I grab two and hand her one. She puts it in her mouth and I light it, her hand shrouding the wind from the flame, our fingers grazing. I light mine. Inhale, exhale, inhale, exhale.
“I mean, man, that’s all the boring stuff that I’ve done. Shit you talk about with co-workers. I always have a hard time coming up with anything interesting to say despite having done interesting things.”
“Oh yeah?” Exhale. “Like what?”
“Um…let’s see.
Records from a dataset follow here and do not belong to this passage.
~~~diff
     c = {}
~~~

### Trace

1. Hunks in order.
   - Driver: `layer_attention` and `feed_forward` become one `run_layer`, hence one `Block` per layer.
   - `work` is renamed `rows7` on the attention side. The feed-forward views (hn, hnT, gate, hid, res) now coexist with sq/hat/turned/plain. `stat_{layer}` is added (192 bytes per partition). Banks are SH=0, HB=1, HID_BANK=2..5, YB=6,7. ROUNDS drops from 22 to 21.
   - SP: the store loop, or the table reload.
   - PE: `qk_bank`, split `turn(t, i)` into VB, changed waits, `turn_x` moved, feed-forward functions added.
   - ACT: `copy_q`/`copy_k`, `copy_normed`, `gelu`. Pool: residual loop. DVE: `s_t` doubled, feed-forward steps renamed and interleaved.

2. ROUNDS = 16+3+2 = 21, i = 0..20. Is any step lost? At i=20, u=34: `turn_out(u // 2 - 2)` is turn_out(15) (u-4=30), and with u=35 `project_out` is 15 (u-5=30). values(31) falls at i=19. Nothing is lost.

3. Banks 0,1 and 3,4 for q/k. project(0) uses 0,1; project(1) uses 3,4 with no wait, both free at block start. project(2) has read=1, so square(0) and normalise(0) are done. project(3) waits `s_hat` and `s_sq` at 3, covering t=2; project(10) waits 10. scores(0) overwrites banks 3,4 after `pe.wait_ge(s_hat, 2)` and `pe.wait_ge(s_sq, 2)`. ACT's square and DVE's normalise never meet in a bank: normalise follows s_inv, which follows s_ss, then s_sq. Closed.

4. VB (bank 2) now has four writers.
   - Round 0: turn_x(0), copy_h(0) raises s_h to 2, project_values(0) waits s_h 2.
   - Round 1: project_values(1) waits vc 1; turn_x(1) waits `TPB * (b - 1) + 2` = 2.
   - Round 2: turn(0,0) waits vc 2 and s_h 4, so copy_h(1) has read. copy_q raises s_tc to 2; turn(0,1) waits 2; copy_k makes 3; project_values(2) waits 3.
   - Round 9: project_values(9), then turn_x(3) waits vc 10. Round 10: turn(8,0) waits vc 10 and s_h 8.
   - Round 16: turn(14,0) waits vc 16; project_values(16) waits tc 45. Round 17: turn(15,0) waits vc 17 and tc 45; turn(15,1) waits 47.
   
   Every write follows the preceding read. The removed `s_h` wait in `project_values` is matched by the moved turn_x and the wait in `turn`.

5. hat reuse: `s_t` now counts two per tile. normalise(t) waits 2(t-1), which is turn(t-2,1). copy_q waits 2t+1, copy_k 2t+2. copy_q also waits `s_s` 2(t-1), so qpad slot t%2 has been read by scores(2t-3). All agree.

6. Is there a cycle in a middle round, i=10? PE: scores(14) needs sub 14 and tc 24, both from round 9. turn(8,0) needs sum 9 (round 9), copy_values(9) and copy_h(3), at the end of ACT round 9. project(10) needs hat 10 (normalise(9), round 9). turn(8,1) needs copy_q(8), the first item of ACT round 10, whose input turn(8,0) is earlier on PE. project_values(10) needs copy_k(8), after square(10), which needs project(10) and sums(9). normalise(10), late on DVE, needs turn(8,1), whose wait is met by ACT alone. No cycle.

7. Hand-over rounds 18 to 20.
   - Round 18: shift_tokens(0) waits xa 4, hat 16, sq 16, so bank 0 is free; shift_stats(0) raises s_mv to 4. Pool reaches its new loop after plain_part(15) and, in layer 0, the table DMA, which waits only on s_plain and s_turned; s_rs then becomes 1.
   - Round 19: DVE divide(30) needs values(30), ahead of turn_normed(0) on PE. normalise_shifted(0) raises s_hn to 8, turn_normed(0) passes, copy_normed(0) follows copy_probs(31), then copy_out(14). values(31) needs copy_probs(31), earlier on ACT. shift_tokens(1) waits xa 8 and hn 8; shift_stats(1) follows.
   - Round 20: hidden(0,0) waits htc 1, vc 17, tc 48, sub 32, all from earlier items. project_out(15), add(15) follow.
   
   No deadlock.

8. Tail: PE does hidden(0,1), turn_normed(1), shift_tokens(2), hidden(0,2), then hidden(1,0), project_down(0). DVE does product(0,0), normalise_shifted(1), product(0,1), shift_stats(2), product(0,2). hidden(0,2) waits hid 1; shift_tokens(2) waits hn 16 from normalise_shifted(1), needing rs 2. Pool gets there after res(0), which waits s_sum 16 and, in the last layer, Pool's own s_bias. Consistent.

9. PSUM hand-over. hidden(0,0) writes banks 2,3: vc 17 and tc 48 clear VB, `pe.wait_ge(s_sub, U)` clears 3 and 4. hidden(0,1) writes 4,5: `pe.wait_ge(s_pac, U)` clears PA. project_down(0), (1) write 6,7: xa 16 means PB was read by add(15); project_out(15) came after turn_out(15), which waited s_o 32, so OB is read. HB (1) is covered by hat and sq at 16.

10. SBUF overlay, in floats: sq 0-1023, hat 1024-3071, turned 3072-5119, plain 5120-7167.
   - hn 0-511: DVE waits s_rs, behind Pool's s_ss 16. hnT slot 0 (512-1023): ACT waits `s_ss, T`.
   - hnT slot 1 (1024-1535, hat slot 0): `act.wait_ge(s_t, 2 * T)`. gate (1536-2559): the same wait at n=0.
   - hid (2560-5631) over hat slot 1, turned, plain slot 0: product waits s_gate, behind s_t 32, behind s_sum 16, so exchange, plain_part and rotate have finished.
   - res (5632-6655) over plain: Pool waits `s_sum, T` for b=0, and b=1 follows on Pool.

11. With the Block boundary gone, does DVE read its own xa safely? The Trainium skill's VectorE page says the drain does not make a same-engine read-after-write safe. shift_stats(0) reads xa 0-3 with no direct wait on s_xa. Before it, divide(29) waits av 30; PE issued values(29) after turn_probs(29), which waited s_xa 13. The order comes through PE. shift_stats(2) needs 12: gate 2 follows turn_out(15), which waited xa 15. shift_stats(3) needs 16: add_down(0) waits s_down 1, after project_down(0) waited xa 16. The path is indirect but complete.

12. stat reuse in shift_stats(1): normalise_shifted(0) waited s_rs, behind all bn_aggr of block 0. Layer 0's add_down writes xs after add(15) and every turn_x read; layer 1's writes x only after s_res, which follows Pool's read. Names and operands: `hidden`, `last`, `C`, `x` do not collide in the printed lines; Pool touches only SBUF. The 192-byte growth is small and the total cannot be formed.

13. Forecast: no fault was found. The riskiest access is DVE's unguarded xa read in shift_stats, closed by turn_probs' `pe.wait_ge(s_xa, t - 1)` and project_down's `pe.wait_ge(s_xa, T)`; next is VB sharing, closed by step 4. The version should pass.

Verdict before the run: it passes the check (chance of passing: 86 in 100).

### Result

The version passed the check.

You know, the problem is that it all seems so mundane, they’re all ‘ you had to be there’ kind of moments.”
“Try me.”
Inhale. Exhale. Inhale. Hold. Exhale.
The sun is setting over the horizon of trees across the river. The water is cold on my feet, dangled off this dock as I sway them back and forth. Orange and red and a faint purple. The breeze is nice. No mosquitoes anymore—late enough in the season. Long sleeve weather.
This place—this place had been so damn magical that night—the two of us hand in hand, eating candy and naming all the shapes in the dark sky.
Fish jumping. Splashes in the night.
Gone.
Ephemeral.
“How long have you been here?”
A turn of my head. A smile.
“Uhh…I don’t know…what time is it?”
“8:30.”
“About an hour then.”
“Sorry to keep you waiting.”
“No. It’s okay. It’s been nice. I was early.”